Hungarian mapping community works together with water works and firemen. We suggest new keys for hydrants:

Kolesár (talk) 12:47, 19 March 2015 (UTC)

fire_hydrant:colour=* use colour=*
fire_hydrant:signage=missing : Why not something more general like fire_hydrant:issue=missing_signage ?
--Pyrog (talk) 14:40, 17 January 2019 (UTC)

Fire Hydrant Extensions

New tags have been proposed here:

--Viking81 (talk) 10:28, 16 June 2017 (UTC)

Clarification of diameter

Please make it more clear/plain that "diameter" refers to the source feed of the hydrant, and not the hydrant pipe (pillar) itself. The present phrasing of the second sentence is also ambigous: while the signboard has the diameter of the feed (like "H300"), the cast iron pillar has the diameter of its connection (like "DN80") - so should I read the pillar or the sign? ITinerisKft (talk) 14:52, 17 January 2019 (UTC)

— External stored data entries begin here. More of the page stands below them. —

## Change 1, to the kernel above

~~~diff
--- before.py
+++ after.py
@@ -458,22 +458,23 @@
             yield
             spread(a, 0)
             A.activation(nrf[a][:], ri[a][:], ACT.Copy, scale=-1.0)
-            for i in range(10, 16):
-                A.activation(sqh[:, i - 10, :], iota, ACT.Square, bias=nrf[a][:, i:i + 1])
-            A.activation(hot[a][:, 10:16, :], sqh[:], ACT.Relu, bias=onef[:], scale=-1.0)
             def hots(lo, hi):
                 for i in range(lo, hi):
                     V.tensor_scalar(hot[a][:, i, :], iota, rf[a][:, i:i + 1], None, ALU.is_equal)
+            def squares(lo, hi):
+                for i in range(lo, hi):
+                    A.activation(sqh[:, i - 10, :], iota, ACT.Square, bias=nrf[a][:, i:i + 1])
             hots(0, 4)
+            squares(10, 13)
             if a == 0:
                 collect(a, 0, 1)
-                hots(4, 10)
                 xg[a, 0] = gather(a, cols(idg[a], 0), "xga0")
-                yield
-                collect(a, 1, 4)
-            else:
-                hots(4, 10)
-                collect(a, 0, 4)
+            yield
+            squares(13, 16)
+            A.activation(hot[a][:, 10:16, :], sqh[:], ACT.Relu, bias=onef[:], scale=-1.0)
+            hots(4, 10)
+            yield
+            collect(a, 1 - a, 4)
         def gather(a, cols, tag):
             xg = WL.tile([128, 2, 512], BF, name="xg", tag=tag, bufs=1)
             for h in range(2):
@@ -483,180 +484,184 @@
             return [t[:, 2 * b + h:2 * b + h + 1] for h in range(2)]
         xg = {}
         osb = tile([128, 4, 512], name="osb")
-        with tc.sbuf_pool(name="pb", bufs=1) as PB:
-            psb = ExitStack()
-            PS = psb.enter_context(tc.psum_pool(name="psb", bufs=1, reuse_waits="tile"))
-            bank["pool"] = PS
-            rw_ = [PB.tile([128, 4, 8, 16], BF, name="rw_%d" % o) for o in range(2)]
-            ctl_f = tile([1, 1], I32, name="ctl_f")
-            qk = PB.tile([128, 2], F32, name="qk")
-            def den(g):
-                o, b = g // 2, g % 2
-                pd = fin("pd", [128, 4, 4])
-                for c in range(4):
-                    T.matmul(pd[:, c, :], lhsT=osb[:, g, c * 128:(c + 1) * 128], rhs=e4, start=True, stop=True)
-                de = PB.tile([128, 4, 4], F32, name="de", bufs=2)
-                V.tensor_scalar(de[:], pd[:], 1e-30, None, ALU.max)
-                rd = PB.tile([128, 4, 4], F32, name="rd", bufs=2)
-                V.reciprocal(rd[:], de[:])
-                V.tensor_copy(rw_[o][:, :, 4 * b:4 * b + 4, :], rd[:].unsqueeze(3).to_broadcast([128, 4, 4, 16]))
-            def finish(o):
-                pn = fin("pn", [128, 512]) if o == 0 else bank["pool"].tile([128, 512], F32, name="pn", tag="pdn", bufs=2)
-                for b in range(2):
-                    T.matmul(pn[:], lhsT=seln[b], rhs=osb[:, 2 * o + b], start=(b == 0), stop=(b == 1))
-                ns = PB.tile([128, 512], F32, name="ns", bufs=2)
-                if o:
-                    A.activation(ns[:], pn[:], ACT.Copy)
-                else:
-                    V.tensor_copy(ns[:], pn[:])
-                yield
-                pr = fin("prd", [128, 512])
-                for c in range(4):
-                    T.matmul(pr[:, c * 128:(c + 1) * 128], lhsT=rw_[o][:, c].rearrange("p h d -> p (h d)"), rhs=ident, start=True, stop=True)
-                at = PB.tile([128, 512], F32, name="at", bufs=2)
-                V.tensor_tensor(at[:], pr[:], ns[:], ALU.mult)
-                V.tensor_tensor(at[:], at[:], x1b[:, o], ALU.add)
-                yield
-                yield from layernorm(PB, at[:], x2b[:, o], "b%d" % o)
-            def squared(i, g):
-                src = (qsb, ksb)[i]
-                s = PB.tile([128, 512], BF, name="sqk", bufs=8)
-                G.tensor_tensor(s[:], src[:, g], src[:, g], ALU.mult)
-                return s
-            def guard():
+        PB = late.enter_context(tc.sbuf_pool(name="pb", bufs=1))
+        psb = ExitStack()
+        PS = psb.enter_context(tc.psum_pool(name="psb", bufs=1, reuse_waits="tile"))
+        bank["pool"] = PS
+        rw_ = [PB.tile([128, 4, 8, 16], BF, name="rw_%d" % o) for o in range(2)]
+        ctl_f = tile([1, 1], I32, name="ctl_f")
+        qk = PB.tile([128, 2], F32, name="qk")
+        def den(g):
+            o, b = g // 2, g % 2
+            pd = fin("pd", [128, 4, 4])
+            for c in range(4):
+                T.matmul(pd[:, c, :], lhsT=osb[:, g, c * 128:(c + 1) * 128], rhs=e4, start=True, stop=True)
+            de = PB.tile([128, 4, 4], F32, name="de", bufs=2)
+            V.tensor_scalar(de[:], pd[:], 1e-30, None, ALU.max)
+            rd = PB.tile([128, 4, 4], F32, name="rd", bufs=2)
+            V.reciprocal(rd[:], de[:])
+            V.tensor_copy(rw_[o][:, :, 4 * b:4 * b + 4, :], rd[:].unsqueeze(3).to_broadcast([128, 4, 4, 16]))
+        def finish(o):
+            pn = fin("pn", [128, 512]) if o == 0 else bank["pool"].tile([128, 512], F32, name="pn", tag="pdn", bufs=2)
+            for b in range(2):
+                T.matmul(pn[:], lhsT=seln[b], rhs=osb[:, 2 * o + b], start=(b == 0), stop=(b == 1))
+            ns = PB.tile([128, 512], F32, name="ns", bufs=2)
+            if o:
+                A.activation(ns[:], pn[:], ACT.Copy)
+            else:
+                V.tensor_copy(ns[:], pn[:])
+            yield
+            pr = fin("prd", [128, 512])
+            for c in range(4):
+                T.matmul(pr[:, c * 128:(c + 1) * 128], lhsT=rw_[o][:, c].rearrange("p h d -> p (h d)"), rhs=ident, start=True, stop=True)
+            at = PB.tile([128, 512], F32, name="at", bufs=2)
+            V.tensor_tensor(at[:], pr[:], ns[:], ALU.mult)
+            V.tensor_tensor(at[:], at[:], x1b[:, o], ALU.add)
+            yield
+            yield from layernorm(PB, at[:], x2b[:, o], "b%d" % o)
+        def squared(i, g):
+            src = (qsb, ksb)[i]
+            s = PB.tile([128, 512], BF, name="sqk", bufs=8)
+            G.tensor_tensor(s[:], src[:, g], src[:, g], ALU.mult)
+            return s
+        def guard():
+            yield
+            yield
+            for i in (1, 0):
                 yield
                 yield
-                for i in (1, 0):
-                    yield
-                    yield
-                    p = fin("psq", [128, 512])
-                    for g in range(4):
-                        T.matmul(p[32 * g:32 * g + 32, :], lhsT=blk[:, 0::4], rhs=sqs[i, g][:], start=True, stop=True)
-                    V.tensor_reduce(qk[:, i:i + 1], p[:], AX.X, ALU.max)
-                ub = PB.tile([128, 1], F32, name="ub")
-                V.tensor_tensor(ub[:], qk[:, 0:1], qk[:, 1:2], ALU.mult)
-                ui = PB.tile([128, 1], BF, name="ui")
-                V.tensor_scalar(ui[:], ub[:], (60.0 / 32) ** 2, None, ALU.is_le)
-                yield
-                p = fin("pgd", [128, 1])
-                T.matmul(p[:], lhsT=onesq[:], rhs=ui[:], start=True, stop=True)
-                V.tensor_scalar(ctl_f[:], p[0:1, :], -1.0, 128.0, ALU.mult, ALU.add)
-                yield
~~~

You are right. Afer a brief consultation on tagging mailing list, we have verified that fire_hydrant:diameter was created for the diameter of the water main going along the street and in many countries you can read this diameter on the signboard above the hydrant.
When I rewrote fire hydrant page, I did an error: I confused the diameter of the water main going along the street with the diameter of the flanged connection between the water main and the hydrant, because here in Italy the diameter of the water main is not reported anywhere (nor on signboard nor on hydrant).
Now I will fix fire_hydrant:diameter legend, removing references to the flanged connection. Contestually I will remove fire_hydrant:diameter tags that I added, because they report wrong values. --Viking81 (talk) 18:05, 31 January 2019 (UTC)
In france, this is the internal diameter of the largest connector. The minimum size is DN80 (mean normalised diameter of 80 mm), but usually this is DN100.
There is no signboard, but the color of the top of the hydrant (or the reflector) give the diameter: White DN100, Yellow DN150.